The temptation, which should be resisted, can be to see architectural work as outside the scope of the core backlog – creating a separate backlog for stuff “the business does not understand”. This way can lead to a split in the backlog, and potentially even two separate backlogs – a functional and a non-functional one. This just makes prioritisation impossible. Also burying the work kills transparency, eventually erodes trust, and still doesn’t get you the answers you really need.

Instead, the urge should be to frame the architectural concerns in terms the stakeholder does understand, so that the business can be more informed about their actual benefits. In addition, when “The Architecture” is a journey and not a single destination there is no longer one set of benefits to aim for there are multiple trade-offs as the architecture evolves over time, changing at each step to satisfy the ongoing needs of the customer(s) along the way. There is in essence no “final solution” there is only “what we need for the foreseeable future”.

Tell Me a Story

So, what do I mean by “good stories”? Well, the traditional way this goes is for an analyst to solicit some non-functional requirements for some speculative eventual system behaviour. If we’re really lucky it might end up in the right ballpark at one particular point in the future. What’s missing from this scene is a proper conversation, a proper story – one with a beginning, a middle, and an end – where we are today, the short term and the longer term vision.

But not only do we need to get a feel for their aspirations we also need quantifiable metrics about how the system needs to perform. Vague statements like “fast enough” are just not helpful. A globally accessible system with an anticipated latency in the tens of milliseconds will need to break the law of physics unless we trade-off something else. We also need to know how those exceptional events like Cyber Monday are to be factored into the operation side.

It’s not just about performance either. In many cases end users care that their data is secure, both in-flight (over the network) and at rest, although they likely have no idea what this actually means in practice. Patching servers is a technical task, but the bigger story is about how the team responds to a vulnerability which may make patching irrelevant. Similarly database backups are not the issue it’s about service availability – you cannot be highly available if the loss of an entire data centre potentially means waiting for a database to be restored from scratch elsewhere.

Most of the traditional conversations around non-functional requirements focus entirely on the happy path, for me the conversation doesn’t really get going until you start talking about what needs to happen when the system is down. It’s never a case of “if”, but “when” it fails and therefore mitigating these problems features heavily in our architectural choices.
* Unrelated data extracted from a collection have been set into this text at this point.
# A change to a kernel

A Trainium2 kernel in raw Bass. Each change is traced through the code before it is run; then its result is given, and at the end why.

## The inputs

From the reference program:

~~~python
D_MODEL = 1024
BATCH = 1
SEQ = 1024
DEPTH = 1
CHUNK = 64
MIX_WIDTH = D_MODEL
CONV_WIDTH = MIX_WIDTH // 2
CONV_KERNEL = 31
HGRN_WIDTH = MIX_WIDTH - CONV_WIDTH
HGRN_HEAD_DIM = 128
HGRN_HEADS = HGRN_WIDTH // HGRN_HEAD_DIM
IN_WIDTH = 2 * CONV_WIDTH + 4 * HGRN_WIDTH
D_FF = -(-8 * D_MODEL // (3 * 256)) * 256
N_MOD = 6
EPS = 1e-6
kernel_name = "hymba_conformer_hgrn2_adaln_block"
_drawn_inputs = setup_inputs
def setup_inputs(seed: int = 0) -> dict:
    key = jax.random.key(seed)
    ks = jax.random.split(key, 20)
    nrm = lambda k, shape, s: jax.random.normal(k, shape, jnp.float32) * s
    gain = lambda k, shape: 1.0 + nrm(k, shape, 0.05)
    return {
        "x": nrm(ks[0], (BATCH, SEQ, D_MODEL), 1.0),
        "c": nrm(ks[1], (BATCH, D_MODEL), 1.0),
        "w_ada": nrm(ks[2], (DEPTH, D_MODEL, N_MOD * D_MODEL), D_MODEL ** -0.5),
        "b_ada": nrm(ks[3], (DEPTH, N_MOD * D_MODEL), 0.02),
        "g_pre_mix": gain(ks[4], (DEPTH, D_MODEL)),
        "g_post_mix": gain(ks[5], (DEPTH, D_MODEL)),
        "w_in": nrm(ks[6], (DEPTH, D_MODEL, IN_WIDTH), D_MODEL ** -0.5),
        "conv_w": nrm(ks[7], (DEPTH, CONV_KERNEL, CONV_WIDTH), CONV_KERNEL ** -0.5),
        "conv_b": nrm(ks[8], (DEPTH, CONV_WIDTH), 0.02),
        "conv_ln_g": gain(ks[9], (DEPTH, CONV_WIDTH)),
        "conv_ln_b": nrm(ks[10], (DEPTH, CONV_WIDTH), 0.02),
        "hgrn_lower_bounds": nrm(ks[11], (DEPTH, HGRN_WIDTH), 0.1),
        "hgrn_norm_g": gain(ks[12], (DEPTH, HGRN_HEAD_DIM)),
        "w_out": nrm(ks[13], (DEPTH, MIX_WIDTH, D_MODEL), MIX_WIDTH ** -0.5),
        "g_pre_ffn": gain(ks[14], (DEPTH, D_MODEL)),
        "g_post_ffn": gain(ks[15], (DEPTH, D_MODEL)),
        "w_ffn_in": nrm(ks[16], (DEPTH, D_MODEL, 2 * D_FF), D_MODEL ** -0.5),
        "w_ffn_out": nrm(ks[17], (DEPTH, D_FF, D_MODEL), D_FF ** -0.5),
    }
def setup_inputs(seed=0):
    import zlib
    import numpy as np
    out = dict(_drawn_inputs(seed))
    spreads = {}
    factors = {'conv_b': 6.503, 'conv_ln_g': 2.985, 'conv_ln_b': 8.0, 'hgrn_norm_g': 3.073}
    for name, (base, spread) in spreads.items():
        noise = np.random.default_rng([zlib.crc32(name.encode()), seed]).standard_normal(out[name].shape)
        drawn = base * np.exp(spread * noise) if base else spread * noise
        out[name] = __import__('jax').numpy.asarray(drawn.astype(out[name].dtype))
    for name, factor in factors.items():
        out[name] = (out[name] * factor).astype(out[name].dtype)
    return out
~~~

It’s an uncomfortable conversation as we never like discussing failure but that’s what having “grown up” conversations mean.

Incremental Architecture

Although I’ve used the term “story” in this post’s title, many of the issues that need discussing are really in the realm of “epics”. However we shouldn’t get bogged down in the terminology, instead the essence is to remember to focus on the outcome from the user’s perspective. Ask yourselves how fast, how secure, how available, etc. it needs to be now, and how those needs might change in response to the system’s, and the business’s growth.

With a clearer picture of the potential risks and opportunities we are better placed to design and build in small increments such that the architecture can be allowed to emerge at a sustainable rate.